從那個手術台上醒來後, 渾身疼的好像被車反複碾壓過,胳膊、腿、每一寸皮膚,每個被動過手腳的器官都在腐爛, 身體在排斥,早該沒知覺的眼睛火辣辣的疼, 幾百米外的各種聲音也不顧主人意願在腦袋裏擅自吵作一團。
每一秒都是生不如死的地獄。
條野采菊卻掙紮著活了下來。
理由很多, 但總歸隻有一個, 不想死而已。
“恭喜你,從危害社會的渣宰變成了可以保護國家的英雄。”那個幼女哈哈大笑著, 用一副他占了大便宜的語氣說:“這份工作可是很受女性歡迎的。”
填報信息, 洗白,訓練,入職。
從頭到尾,沒有任何人問過條野采菊的意見。
因為不每個月進行一次維護手術就會死,所以不用擔心背叛,因為不合格的獵犬會被淘汰,停止費用高昂的維護手術,也不用擔心他不好好完成任務。

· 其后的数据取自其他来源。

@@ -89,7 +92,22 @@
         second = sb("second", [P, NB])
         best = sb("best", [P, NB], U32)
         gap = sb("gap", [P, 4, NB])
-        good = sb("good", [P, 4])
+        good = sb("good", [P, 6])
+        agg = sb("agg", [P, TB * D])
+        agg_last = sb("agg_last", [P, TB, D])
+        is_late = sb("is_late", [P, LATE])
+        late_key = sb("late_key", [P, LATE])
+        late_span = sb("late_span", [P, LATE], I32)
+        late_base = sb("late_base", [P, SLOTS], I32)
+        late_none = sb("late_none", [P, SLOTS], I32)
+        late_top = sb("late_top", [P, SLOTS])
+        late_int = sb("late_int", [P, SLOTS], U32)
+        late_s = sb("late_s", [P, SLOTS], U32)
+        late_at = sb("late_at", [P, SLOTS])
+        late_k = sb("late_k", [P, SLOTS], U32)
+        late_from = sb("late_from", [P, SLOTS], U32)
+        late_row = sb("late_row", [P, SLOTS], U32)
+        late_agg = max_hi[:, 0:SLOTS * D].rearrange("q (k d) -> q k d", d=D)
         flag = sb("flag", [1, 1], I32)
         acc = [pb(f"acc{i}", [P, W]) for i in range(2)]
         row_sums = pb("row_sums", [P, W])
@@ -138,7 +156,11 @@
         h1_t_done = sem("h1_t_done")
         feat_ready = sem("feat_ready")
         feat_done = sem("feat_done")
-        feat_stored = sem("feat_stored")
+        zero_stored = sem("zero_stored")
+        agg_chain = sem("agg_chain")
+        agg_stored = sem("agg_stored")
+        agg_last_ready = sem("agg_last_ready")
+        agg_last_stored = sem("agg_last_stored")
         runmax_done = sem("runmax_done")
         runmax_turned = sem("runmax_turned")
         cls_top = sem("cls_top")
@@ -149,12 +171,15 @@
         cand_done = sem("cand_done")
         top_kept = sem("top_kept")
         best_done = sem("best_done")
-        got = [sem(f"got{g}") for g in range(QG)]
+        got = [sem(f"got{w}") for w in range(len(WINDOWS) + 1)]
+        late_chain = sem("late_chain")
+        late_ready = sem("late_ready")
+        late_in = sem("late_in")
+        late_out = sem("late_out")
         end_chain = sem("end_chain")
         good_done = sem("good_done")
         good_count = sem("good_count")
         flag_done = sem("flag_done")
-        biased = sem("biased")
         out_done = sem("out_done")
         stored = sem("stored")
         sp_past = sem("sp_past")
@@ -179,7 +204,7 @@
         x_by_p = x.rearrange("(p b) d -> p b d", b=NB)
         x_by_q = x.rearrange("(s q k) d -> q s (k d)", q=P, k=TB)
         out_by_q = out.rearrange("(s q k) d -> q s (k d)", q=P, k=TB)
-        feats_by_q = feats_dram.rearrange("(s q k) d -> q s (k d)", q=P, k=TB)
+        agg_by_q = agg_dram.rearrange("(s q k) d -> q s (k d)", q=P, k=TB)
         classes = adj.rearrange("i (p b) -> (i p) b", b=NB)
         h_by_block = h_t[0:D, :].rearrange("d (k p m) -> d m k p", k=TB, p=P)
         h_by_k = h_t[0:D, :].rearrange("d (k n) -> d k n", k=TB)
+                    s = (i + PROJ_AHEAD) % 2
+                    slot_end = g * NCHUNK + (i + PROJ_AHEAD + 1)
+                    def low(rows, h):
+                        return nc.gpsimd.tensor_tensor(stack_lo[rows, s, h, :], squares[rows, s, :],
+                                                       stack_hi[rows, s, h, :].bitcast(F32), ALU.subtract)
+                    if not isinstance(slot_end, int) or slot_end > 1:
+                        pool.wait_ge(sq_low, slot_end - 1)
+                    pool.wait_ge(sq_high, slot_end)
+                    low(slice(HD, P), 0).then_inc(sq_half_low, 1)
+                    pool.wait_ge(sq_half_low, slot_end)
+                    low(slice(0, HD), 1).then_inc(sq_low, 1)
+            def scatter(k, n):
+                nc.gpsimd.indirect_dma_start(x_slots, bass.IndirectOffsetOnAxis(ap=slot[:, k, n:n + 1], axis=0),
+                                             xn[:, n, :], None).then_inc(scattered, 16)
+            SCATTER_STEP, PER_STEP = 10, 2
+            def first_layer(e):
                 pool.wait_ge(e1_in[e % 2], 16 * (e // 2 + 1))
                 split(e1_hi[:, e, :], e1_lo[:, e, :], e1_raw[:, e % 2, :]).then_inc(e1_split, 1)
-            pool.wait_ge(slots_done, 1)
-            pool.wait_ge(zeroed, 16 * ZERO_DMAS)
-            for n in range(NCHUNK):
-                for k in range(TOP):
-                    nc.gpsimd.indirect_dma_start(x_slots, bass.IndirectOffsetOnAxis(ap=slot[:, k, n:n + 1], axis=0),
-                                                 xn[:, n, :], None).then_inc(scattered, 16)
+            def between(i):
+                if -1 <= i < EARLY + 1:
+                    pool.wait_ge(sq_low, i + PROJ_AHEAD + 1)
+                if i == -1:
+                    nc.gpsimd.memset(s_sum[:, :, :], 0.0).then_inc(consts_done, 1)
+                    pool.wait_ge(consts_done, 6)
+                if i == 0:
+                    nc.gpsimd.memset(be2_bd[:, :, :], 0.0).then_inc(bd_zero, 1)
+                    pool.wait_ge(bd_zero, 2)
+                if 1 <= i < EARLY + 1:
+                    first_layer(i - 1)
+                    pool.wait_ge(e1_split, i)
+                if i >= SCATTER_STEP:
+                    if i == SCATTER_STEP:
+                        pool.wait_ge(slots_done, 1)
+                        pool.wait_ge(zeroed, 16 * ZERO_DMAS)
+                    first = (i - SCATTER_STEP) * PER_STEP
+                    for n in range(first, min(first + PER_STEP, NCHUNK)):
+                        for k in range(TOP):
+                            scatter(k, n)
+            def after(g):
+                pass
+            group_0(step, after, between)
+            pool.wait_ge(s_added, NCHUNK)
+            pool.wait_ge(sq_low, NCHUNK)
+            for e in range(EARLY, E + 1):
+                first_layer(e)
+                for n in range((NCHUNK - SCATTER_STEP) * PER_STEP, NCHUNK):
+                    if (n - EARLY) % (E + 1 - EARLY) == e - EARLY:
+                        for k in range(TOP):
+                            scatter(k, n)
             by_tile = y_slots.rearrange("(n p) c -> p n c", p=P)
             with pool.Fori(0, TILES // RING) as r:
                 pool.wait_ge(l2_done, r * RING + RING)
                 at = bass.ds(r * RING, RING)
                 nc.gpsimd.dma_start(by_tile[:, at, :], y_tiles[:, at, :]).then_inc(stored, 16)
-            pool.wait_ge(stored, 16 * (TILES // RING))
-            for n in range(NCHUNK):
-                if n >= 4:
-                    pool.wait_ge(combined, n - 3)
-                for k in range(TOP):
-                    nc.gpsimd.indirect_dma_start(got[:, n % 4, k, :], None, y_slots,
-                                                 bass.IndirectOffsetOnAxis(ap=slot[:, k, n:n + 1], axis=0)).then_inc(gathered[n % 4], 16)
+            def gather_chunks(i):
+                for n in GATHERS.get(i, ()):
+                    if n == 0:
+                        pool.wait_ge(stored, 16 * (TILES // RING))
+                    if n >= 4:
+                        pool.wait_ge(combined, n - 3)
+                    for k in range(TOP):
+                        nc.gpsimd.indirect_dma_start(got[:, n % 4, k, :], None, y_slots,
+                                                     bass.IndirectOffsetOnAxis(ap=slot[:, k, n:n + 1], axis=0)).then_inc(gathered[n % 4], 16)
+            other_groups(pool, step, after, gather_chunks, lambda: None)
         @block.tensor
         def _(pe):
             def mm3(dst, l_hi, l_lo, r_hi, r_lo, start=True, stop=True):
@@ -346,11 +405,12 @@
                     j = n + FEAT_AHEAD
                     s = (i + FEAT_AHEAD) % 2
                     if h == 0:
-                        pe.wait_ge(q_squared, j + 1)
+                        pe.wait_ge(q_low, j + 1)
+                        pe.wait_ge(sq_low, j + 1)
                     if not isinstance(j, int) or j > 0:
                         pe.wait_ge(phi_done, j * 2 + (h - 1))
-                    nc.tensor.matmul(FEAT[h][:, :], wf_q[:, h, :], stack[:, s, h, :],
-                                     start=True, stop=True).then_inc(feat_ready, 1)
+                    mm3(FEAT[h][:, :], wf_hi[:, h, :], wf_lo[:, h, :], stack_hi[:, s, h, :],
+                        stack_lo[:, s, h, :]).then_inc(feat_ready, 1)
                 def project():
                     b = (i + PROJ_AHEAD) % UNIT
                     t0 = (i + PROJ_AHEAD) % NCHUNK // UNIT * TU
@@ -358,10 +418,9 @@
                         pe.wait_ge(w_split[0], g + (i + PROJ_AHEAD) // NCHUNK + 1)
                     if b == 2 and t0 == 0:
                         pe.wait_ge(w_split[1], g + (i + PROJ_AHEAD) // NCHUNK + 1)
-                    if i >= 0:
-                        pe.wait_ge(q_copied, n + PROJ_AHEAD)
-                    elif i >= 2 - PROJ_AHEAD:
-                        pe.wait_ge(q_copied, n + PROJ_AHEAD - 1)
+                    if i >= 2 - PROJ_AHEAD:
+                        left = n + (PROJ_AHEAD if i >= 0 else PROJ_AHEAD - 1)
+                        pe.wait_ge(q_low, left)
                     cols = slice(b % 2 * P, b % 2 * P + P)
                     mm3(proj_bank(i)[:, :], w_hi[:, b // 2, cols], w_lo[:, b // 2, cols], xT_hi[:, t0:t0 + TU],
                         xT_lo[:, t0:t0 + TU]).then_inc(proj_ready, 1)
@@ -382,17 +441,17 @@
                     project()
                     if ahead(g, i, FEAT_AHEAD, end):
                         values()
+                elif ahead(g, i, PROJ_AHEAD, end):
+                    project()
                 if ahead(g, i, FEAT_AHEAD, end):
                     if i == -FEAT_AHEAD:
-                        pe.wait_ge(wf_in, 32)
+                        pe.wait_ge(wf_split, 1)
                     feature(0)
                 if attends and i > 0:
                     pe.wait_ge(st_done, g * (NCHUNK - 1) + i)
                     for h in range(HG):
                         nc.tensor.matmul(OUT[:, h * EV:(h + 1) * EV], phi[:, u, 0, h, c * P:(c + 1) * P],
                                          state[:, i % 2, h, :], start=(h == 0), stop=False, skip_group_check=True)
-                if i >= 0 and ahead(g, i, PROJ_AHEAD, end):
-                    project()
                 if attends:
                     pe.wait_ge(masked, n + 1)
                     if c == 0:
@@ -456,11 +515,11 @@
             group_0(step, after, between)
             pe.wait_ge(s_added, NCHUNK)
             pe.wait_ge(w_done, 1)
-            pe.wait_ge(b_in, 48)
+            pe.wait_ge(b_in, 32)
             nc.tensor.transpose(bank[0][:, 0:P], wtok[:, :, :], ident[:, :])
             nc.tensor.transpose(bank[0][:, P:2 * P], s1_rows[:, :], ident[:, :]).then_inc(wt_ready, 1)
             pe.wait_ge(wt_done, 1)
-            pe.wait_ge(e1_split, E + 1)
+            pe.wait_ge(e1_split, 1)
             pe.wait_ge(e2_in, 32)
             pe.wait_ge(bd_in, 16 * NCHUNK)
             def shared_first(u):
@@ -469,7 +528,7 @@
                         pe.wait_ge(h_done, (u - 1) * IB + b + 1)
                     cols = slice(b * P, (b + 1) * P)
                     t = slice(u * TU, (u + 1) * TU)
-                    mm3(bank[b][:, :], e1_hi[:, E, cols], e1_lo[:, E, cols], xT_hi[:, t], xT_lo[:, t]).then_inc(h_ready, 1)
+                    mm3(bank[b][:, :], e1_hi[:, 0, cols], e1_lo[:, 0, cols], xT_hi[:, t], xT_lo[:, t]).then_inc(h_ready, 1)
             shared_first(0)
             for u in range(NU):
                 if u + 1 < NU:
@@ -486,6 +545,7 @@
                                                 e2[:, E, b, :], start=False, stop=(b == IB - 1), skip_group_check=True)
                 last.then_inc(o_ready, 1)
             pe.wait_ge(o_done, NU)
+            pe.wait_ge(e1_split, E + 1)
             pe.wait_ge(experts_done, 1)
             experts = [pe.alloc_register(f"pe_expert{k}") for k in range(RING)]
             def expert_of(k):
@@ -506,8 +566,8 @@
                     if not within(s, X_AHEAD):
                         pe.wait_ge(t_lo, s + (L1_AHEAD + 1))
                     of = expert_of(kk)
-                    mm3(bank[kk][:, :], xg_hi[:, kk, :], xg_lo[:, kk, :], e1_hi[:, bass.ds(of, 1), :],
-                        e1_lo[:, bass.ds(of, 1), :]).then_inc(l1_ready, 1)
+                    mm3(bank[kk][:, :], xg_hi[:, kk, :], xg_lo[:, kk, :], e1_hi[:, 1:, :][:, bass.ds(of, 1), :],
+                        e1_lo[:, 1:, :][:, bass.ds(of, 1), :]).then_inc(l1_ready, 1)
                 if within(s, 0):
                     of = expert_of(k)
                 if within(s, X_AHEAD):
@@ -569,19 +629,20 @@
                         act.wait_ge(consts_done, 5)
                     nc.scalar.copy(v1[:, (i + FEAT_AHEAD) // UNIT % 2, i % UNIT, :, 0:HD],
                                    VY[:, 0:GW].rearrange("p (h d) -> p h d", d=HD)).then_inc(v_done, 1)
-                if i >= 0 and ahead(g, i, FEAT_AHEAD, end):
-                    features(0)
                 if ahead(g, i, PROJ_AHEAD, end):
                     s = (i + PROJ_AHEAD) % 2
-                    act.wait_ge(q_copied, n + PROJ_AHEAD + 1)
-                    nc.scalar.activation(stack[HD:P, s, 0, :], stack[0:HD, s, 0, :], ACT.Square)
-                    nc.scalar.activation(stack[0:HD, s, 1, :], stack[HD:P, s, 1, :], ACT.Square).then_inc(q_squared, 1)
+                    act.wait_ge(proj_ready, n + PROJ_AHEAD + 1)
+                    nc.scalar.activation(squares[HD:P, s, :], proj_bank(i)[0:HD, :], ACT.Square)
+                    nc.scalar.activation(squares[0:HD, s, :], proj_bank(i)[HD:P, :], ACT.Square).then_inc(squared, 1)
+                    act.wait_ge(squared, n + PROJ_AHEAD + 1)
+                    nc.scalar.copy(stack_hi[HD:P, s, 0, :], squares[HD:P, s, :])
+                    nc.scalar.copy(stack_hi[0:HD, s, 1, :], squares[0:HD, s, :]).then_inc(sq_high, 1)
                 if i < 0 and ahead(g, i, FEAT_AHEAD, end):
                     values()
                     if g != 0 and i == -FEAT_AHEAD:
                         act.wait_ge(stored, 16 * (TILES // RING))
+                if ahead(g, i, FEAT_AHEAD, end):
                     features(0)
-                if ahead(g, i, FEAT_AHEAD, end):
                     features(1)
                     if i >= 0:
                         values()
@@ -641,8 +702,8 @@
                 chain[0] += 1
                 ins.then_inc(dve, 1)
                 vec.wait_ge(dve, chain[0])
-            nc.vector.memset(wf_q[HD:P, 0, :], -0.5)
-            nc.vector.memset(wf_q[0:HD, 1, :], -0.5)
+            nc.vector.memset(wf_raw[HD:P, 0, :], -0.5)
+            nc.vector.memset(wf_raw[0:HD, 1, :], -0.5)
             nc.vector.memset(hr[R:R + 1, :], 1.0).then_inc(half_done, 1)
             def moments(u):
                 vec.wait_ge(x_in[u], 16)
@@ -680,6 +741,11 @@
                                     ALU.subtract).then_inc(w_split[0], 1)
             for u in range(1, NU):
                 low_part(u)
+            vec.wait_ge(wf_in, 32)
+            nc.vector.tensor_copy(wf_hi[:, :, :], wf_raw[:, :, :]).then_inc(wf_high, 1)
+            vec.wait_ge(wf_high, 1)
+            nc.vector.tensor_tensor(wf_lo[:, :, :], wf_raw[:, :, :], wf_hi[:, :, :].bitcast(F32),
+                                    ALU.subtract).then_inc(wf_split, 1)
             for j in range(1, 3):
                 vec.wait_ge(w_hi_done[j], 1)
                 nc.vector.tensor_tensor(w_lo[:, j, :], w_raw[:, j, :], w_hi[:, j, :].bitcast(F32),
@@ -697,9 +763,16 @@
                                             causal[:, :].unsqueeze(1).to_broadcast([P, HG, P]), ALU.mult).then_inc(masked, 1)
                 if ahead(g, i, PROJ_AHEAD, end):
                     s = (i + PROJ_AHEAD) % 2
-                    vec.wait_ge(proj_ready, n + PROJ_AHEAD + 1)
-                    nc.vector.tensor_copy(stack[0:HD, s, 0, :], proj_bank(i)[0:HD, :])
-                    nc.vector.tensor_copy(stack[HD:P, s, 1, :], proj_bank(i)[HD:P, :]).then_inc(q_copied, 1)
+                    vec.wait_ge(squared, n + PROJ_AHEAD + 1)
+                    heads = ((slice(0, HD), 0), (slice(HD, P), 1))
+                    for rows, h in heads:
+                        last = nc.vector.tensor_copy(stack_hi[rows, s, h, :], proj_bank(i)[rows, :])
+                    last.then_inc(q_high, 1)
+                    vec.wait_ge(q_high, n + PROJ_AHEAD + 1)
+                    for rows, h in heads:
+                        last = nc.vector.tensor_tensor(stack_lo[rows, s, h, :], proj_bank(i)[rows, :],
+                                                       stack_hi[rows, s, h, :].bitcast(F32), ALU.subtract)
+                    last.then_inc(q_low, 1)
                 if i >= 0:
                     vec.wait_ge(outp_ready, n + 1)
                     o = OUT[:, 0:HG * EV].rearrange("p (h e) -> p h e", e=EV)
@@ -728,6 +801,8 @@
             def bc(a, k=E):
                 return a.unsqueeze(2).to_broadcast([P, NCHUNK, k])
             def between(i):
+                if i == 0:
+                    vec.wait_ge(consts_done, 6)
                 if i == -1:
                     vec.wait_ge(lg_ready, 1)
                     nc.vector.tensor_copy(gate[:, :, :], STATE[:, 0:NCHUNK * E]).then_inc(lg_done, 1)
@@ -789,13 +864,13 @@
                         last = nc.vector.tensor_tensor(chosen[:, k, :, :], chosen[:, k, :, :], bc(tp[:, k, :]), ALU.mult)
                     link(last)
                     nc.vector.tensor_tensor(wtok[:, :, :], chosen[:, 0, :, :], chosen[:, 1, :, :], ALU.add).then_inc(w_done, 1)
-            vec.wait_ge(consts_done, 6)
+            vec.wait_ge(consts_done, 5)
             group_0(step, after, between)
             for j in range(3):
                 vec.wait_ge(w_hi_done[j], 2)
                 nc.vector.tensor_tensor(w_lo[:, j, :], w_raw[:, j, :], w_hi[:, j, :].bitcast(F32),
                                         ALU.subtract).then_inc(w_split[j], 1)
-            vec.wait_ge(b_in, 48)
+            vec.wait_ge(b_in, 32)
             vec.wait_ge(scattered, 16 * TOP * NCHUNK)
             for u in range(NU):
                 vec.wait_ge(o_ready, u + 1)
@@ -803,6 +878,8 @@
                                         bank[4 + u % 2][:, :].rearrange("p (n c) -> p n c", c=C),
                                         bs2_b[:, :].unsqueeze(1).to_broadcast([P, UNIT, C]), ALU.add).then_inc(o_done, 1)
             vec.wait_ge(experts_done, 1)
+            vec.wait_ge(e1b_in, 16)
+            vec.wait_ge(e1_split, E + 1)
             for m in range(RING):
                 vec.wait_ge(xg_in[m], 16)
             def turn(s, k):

好在, 條野采菊對身份的變換並未有不適應, 因為他的軍旅生涯和福地櫻癡說的一樣。
“不觸犯法律就能傷害他人, 用慘叫和絕望取悅自己, 隻要殺幾個犯人, 人們就會對你大加讚揚,出人頭地,這不是很好嗎。”
獵犬和犯罪分子, 都是殺人, 不過前者萬人敬仰, 名正言順,後者萬人唾棄,東躲西藏。
除去倫理,手術,受製於人,獵犬的工作對條野采菊來說,的確是得了天大的便宜,如魚得水,除了.......
“在東京塔上對我開槍的那個人呢,他也被做了手術嗎?”剛換上新軍服的白發少年接過裝了自己東西的盒子,發現自小帶大大的流蘇耳釘少了一隻:“我的耳釘呢?”
“他在被移交法務部的路上被同伴救走了,我和燁子當時都不在附近。”福地櫻癡有些憤憤的說:“至於你的那隻耳釘,可能是移送的途中丟了吧。”